Mendel fought back out of the shadow—back to the policeman, and the sick men lying in the rows of beds, and the dead man lying in the bed which had just been surrounded by a screen, and the simple, wonderful people in the waiting-room downstairs, and the sun streaming through the windows, and the teeming life outside in London—wonderful, splendid London, the very heart of the world. . . . It was well for Logan to lose sight of these things. He was a dying man. But Mendel was alive, never more alive than now, in face of the shadow of death, and he would not think the thoughts of a dying man unless they could be shaped in the likeness of life. He gathered together all his forces, summoned up everything that urged him towards life and towards art, and of his own strong living will plunged after Logan, no longer in obedience to Logan’s frozen purpose, but as a friend giving to his friend the meed that was due to him.

He took Logan’s hand and pressed it, and chafed it gently to make it warm, and Logan smiled at him, and an expression of anguish came into his face as the warmth of his friend wrapped him round, penetrated him, thawed and melted his purpose, with which he had lived for so many empty, solitary days until it had driven him to make an end. The coldness in his friend touched Mendel’s heart and was like a stab through it, and he felt soon a marvellous release, as if his blood were flowing again, and it seemed that the weaknesses on which Logan had laid his finger were borne down with him into the shadow.

Mendel remembered Cézanne’s portrait of his wife, and how he had intended to tell Logan that it had made him feel like a tree with the sap running through it to the budding leaves in spring.

He told him now, and added:—

“It doesn’t matter that I did not understand you in life.”

“No,” said Logan. “Don’t go away!”

“I’ll stay,” replied Mendel; “I’ll stay.”
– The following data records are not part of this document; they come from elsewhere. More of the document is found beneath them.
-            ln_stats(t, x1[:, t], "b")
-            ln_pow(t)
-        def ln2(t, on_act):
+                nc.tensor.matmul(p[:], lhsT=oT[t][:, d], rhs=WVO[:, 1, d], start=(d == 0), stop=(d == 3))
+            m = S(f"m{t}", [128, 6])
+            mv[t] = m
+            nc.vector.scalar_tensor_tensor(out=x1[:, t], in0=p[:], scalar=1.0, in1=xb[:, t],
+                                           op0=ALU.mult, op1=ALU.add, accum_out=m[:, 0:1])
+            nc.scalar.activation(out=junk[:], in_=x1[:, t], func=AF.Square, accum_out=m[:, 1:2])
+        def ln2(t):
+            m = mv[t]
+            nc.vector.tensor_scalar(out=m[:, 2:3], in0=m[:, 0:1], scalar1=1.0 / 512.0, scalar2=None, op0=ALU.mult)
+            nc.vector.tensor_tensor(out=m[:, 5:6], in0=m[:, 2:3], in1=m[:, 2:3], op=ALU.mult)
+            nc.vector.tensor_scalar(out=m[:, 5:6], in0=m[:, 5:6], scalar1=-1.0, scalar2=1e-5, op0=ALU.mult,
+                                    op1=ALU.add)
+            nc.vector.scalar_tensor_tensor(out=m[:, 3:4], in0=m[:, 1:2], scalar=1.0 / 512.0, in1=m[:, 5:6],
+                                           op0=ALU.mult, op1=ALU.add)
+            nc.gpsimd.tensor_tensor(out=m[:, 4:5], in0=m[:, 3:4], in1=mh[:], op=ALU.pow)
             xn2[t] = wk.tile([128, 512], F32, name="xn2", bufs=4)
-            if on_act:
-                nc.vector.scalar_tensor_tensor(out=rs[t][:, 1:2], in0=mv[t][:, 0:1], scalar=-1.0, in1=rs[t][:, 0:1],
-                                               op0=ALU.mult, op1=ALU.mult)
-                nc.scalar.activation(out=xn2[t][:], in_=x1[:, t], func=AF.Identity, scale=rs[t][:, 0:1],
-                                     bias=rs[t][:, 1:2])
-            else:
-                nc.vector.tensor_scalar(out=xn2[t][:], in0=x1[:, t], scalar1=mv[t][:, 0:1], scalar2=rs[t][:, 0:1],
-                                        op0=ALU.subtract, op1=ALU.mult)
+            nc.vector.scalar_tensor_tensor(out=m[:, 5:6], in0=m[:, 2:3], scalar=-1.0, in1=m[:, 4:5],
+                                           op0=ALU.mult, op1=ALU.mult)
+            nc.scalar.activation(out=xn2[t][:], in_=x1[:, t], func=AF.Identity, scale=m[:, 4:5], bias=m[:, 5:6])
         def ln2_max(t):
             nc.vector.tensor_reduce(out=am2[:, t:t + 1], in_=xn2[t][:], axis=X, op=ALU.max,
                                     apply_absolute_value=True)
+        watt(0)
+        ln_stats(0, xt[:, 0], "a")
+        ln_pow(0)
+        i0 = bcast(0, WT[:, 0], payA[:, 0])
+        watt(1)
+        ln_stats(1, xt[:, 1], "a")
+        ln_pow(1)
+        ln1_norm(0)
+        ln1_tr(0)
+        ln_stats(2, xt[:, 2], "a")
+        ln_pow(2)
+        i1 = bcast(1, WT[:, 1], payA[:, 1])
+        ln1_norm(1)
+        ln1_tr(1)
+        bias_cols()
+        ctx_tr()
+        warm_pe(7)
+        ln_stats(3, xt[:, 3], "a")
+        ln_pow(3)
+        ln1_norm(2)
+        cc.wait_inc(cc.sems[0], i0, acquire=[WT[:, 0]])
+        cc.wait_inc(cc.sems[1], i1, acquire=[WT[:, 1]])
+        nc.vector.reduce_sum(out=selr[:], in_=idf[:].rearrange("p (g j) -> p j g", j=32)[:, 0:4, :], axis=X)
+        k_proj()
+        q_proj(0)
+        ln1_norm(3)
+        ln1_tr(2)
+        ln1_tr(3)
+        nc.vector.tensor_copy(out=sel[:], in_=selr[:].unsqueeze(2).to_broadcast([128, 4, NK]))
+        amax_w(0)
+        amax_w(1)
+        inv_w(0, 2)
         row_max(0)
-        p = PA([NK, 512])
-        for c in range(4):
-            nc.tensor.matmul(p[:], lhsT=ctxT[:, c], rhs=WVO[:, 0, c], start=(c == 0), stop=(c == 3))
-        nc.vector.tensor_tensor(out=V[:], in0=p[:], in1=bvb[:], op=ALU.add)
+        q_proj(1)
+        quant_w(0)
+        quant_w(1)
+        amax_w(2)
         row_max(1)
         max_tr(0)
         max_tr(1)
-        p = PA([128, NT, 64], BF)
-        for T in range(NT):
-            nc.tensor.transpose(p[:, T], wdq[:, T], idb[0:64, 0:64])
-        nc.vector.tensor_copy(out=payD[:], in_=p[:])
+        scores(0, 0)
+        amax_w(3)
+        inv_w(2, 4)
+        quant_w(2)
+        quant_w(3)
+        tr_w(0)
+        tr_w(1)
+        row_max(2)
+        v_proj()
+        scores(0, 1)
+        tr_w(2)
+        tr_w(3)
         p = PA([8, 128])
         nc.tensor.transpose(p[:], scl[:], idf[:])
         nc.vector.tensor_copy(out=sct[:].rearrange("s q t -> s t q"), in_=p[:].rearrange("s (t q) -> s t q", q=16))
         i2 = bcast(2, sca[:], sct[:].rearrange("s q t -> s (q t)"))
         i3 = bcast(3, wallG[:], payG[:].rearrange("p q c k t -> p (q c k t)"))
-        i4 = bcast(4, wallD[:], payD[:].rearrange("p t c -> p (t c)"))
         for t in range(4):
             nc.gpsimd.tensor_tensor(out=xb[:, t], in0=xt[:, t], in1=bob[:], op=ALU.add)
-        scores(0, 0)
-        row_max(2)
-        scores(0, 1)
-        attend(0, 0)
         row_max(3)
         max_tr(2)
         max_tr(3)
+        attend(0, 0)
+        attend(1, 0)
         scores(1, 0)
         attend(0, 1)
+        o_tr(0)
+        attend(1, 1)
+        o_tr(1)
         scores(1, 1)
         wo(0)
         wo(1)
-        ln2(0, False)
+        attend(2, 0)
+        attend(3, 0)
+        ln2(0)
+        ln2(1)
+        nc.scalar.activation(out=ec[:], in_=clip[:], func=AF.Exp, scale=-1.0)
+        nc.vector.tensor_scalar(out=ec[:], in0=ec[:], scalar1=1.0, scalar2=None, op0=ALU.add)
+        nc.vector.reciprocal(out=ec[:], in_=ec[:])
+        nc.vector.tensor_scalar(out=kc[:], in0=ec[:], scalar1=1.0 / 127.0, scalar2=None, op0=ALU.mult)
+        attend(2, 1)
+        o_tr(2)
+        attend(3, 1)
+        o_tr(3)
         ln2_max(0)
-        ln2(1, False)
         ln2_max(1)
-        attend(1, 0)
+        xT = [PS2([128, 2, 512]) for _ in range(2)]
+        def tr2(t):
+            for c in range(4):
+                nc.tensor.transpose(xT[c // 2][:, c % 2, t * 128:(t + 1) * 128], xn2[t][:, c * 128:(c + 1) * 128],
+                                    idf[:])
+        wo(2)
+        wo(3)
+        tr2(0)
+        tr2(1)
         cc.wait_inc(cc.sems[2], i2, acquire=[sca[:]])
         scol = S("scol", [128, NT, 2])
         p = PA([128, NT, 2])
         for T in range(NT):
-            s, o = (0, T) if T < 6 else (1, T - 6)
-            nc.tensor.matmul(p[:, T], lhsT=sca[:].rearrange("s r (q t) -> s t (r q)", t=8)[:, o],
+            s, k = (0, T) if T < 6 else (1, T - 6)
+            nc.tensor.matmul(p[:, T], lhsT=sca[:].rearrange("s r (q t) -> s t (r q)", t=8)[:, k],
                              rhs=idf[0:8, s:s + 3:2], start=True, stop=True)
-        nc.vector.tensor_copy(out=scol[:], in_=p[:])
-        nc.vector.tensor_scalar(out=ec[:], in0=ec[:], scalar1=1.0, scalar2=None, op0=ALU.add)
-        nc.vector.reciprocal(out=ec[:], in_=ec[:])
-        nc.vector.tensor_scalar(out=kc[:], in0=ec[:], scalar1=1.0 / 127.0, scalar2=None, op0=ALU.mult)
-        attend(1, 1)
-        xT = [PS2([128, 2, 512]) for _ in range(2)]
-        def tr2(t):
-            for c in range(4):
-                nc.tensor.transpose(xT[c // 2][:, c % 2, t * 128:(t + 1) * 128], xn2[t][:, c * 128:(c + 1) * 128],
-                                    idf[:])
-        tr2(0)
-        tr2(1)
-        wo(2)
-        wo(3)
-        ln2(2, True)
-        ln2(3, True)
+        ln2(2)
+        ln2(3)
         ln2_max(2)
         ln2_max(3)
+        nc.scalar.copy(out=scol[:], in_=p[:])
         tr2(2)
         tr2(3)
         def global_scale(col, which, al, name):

Then he was in a horrible agony again, as the marvellous clarity he had just won disappeared. Logan knew what he was doing, that he was taking with him all the weaknesses and vain follies which had so nearly brought them both to baseness, and Mendel knew that Logan must continue as a powerful force in his work; but he crushed the rising revolt in himself, the last despairing effort of his weakness, and gave himself up to feeding the extraordinary delight it was to the poor wretch, lying there with his force ebbing away, to give himself up to a pure artistic purpose such as had been denied him in his tangled life. Through this artistic purpose Logan could rise above the natural ebbing process of his vitality, which sucked away with it the baseness and the folly he had brought into his friend’s life. He could rejoice in the contact of their minds, the mingling of their souls, the proud salute of this meeting and farewell. It was nothing to him that he was dying, little enough that he had lived, for he knew that he had never lived until now.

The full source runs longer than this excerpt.